Contact:  http://www.bangornews.com/
Details: http://www.mapinc.org/media/40
Author: Robert Sharpe

"HARD DRUGS" VS "SOFT DRUGS" - MAKE THE DISTINCTION

There is a middle ground between drug prohibition and blanket 
legalization. Switzerland's heroin maintenance trials have been shown 
to reduce disease, death and crime among chronic users. Addicts would 
not be sharing needles if not for zero-tolerance laws that restrict 
access to clean syringes, nor would they be committing crimes if not 
for artificially inflated black-market prices. Heroin maintenance 
pilot projects are under way in Canada, Germany, Spain and the 
Netherlands. If expanded, prescription heroin maintenance would 
deprive organized crime of a core client base. This would render 
illegal heroin trafficking unprofitable and spare future generations addiction.

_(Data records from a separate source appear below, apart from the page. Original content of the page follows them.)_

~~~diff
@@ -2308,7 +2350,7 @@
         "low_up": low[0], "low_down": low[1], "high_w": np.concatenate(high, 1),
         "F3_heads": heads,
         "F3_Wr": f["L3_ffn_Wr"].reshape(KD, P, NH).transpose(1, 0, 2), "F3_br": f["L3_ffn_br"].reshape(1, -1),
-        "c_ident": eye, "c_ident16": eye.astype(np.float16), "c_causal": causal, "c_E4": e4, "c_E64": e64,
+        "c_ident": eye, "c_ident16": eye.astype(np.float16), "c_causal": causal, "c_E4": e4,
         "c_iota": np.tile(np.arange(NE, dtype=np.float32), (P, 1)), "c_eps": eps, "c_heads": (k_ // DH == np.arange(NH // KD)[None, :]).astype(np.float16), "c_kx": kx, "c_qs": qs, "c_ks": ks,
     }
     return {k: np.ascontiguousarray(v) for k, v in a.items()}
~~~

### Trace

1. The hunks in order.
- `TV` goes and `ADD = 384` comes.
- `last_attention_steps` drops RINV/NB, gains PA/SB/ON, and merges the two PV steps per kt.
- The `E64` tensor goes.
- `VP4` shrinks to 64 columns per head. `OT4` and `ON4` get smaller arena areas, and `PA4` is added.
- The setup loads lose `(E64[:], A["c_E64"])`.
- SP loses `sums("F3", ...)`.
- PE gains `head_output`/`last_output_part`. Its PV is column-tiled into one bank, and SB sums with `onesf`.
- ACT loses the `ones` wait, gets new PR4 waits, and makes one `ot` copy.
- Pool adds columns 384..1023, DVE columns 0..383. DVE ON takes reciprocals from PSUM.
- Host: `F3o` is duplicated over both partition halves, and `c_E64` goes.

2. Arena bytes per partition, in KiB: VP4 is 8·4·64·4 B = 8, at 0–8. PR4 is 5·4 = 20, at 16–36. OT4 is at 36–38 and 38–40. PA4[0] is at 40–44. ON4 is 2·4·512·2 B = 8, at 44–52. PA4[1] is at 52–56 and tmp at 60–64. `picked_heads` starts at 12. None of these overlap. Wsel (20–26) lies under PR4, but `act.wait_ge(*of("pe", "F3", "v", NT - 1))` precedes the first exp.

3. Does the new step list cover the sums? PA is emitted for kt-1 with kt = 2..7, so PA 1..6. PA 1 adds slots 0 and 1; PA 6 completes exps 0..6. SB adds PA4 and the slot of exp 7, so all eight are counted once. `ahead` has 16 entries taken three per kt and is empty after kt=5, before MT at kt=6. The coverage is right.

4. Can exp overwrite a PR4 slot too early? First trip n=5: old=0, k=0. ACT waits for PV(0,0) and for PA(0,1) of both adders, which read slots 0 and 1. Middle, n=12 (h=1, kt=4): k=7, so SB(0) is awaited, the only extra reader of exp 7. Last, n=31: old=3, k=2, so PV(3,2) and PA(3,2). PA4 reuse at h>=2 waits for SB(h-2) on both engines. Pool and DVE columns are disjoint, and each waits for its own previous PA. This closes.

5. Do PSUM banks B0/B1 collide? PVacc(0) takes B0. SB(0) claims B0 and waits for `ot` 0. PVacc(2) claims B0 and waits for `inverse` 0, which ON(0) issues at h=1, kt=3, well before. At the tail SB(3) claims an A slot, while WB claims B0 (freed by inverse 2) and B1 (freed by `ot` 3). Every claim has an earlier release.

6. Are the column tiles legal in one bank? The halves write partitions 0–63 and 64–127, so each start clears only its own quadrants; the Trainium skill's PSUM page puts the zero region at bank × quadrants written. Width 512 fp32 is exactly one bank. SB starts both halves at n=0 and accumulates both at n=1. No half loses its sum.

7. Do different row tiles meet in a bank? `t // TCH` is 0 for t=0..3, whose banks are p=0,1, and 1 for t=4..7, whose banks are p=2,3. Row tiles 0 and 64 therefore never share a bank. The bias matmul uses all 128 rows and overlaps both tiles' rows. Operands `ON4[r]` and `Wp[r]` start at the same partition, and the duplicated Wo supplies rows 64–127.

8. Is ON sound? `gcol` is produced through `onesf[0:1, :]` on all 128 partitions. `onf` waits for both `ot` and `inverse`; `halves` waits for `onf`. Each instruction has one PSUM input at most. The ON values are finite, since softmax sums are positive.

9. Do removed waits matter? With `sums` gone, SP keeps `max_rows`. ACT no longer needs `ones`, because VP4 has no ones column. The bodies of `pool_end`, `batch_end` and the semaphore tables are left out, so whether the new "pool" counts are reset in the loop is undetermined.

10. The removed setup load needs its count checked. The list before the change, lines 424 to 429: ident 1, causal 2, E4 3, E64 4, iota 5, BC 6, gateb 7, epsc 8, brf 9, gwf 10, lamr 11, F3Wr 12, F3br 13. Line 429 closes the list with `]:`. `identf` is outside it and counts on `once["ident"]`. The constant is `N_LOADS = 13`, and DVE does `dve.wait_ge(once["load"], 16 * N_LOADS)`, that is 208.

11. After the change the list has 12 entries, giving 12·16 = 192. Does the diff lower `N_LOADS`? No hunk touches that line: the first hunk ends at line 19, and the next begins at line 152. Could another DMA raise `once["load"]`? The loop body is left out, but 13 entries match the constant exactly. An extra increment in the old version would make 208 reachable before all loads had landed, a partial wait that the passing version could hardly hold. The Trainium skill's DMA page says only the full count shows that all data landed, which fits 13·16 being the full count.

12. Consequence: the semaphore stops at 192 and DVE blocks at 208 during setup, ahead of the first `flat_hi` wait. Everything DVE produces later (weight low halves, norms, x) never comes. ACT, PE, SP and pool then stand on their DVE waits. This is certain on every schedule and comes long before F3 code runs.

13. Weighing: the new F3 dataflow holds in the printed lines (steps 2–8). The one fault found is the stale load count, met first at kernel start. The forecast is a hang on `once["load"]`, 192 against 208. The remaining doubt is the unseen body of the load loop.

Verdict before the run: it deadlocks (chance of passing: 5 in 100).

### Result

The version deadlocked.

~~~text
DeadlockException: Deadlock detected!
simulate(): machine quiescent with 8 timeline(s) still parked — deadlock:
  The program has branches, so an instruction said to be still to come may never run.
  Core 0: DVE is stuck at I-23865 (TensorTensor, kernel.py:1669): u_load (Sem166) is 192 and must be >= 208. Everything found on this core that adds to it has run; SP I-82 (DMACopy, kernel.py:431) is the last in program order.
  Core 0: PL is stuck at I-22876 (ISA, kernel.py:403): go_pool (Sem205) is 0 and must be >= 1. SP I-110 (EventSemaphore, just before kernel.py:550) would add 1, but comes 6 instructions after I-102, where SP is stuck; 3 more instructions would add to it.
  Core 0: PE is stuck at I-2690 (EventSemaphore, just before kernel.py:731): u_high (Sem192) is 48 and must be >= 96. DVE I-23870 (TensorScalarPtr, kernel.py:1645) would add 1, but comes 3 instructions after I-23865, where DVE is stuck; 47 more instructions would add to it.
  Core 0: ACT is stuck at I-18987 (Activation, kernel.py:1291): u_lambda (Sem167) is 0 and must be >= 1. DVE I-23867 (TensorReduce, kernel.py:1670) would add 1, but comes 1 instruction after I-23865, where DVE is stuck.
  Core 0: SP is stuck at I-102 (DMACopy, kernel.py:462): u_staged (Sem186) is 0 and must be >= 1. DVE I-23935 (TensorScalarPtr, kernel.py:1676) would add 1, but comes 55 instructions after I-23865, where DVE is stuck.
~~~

Marijuana should be taxed and regulated like alcohol, only without 
the ubiquitous advertising. Separating the hard- and soft-drug 
markets is critical. As long as marijuana distribution remains in the 
hands of organized crime, consumers of the most popular illicit drug 
will continue to come into contact with sellers of hard drugs such as 
cocaine. This "gateway" is the direct result of a fundamentally 
flawed policy. Given that marijuana is arguably safer than legal 
alcohol, it makes no sense to waste tax dollars on failed policies 
that finance organized crime and facilitate the use of hard drugs.

Robert Sharpe,

MPA Policy analyst Common Sense for Drug Policy Washington, D.C.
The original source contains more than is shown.